What to do ::
Write out the records below word for word, please.

** Supplied entries follows **

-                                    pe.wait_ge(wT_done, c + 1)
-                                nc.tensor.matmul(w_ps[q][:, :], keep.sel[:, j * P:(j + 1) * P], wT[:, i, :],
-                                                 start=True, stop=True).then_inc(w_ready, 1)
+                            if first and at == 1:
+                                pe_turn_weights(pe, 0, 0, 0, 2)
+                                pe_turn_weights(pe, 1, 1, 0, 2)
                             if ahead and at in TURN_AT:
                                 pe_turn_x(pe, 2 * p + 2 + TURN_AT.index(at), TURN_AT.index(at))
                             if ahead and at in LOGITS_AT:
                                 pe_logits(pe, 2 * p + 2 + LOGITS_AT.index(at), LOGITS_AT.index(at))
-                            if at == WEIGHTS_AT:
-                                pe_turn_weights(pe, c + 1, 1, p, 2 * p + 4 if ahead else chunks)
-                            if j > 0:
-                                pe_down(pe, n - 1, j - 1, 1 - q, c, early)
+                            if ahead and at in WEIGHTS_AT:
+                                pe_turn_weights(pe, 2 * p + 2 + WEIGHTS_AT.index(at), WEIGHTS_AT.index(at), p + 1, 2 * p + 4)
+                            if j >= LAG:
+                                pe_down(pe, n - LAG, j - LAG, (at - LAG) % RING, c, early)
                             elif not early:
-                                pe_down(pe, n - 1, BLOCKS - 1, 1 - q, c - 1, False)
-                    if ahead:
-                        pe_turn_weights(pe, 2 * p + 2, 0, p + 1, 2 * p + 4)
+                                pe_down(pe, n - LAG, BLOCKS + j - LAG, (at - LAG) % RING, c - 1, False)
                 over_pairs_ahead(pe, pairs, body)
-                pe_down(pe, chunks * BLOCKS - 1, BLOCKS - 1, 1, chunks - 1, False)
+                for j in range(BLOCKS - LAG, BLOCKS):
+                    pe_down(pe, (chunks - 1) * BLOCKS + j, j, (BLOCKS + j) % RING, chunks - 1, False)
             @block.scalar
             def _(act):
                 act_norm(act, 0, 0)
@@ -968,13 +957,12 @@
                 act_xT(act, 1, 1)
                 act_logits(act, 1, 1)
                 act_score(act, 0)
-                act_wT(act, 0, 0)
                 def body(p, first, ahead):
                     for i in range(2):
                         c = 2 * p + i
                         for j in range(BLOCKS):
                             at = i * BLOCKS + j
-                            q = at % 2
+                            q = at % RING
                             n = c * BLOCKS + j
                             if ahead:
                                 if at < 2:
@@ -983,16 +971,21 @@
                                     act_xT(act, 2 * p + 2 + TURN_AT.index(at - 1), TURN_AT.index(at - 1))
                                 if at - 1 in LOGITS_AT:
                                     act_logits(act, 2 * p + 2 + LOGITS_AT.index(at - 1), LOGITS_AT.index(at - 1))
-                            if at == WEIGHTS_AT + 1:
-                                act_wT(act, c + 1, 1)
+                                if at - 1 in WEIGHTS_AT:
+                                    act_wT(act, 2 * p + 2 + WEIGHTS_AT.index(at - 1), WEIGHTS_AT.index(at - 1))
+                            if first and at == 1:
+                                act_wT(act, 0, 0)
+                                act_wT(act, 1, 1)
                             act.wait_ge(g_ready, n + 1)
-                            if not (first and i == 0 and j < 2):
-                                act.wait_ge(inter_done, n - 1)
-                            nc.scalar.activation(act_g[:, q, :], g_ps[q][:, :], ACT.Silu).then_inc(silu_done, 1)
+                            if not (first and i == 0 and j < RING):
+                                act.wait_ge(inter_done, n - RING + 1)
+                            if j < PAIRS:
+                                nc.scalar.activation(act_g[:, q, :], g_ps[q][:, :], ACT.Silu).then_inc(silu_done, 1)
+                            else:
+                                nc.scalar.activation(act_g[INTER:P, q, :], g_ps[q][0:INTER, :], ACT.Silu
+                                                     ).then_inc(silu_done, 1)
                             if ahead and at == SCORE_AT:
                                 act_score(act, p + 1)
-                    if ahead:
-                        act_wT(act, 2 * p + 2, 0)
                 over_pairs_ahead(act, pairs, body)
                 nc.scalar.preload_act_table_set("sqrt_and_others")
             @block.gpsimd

** End of Supplied entries **

Output for this task ::
-                                    pe.wait_ge(wT_done, c + 1)
-                                nc.tensor.matmul(w_ps[q][:, :], keep.sel[:, j * P:(j + 1) * P], wT[:, i, :],
-                                                 start=True, stop=True).then_inc(w_ready, 1)
+                            if first and at == 1:
+                                pe_turn_weights(pe, 0, 0, 0, 2)
+                                pe_turn_weights(pe, 1, 1, 0, 2)
                             if ahead and at in TURN_AT:
                                 pe_turn_x(pe, 2 * p + 2 + TURN_AT.index(at), TURN_AT.index(at))
                             if ahead and at in LOGITS_AT:
                                 pe_logits(pe, 2 * p + 2 + LOGITS_AT.index(at), LOGITS_AT.index(at))
-                            if at == WEIGHTS_AT:
-                                pe_turn_weights(pe, c + 1, 1, p, 2 * p + 4 if ahead else chunks)
-                            if j > 0:
-                                pe_down(pe, n - 1, j - 1, 1 - q, c, early)
+                            if ahead and at in WEIGHTS_AT:
+                                pe_turn_weights(pe, 2 * p + 2 + WEIGHTS_AT.index(at), WEIGHTS_AT.index(at), p + 1, 2 * p + 4)
+                            if j >= LAG:
+                                pe_down(pe, n - LAG, j - LAG, (at - LAG) % RING, c, early)
                             elif not early:
-                                pe_down(pe, n - 1, BLOCKS - 1, 1 - q, c - 1, False)
-                    if ahead:
-                        pe_turn_weights(pe, 2 * p + 2, 0, p + 1, 2 * p + 4)
+                                pe_down(pe, n - LAG, BLOCKS + j - LAG, (at - LAG) % RING, c - 1, False)
                 over_pairs_ahead(pe, pairs, body)
-                pe_down(pe, chunks * BLOCKS - 1, BLOCKS - 1, 1, chunks - 1, False)
+                for j in range(BLOCKS - LAG, BLOCKS):
+                    pe_down(pe, (chunks - 1) * BLOCKS + j, j, (BLOCKS + j) % RING, chunks - 1, False)
             @block.scalar
             def _(act):
                 act_norm(act, 0, 0)
@@ -968,13 +957,12 @@
                 act_xT(act, 1, 1)
                 act_logits(act, 1, 1)
                 act_score(act, 0)
-                act_wT(act, 0, 0)
                 def body(p, first, ahead):
                     for i in range(2):
                         c = 2 * p + i
                         for j in range(BLOCKS):
                             at = i * BLOCKS + j
-                            q = at % 2
+                            q = at % RING
                             n = c * BLOCKS + j
                             if ahead:
                                 if at < 2:
@@ -983,16 +971,21 @@
                                     act_xT(act, 2 * p + 2 + TURN_AT.index(at - 1), TURN_AT.index(at - 1))
                                 if at - 1 in LOGITS_AT:
                                     act_logits(act, 2 * p + 2 + LOGITS_AT.index(at - 1), LOGITS_AT.index(at - 1))
-                            if at == WEIGHTS_AT + 1:
-                                act_wT(act, c + 1, 1)
+                                if at - 1 in WEIGHTS_AT:
+                                    act_wT(act, 2 * p + 2 + WEIGHTS_AT.index(at - 1), WEIGHTS_AT.index(at - 1))
+                            if first and at == 1:
+                                act_wT(act, 0, 0)
+                                act_wT(act, 1, 1)
                             act.wait_ge(g_ready, n + 1)
-                            if not (first and i == 0 and j < 2):
-                                act.wait_ge(inter_done, n - 1)
-                            nc.scalar.activation(act_g[:, q, :], g_ps[q][:, :], ACT.Silu).then_inc(silu_done, 1)
+                            if not (first and i == 0 and j < RING):
+                                act.wait_ge(inter_done, n - RING + 1)
+                            if j < PAIRS:
+                                nc.scalar.activation(act_g[:, q, :], g_ps[q][:, :], ACT.Silu).then_inc(silu_done, 1)
+                            else:
+                                nc.scalar.activation(act_g[INTER:P, q, :], g_ps[q][0:INTER, :], ACT.Silu
+                                                     ).then_inc(silu_done, 1)
                             if ahead and at == SCORE_AT:
                                 act_score(act, p + 1)
-                    if ahead:
-                        act_wT(act, 2 * p + 2, 0)
                 over_pairs_ahead(act, pairs, body)
                 nc.scalar.preload_act_table_set("sqrt_and_others")
             @block.gpsimd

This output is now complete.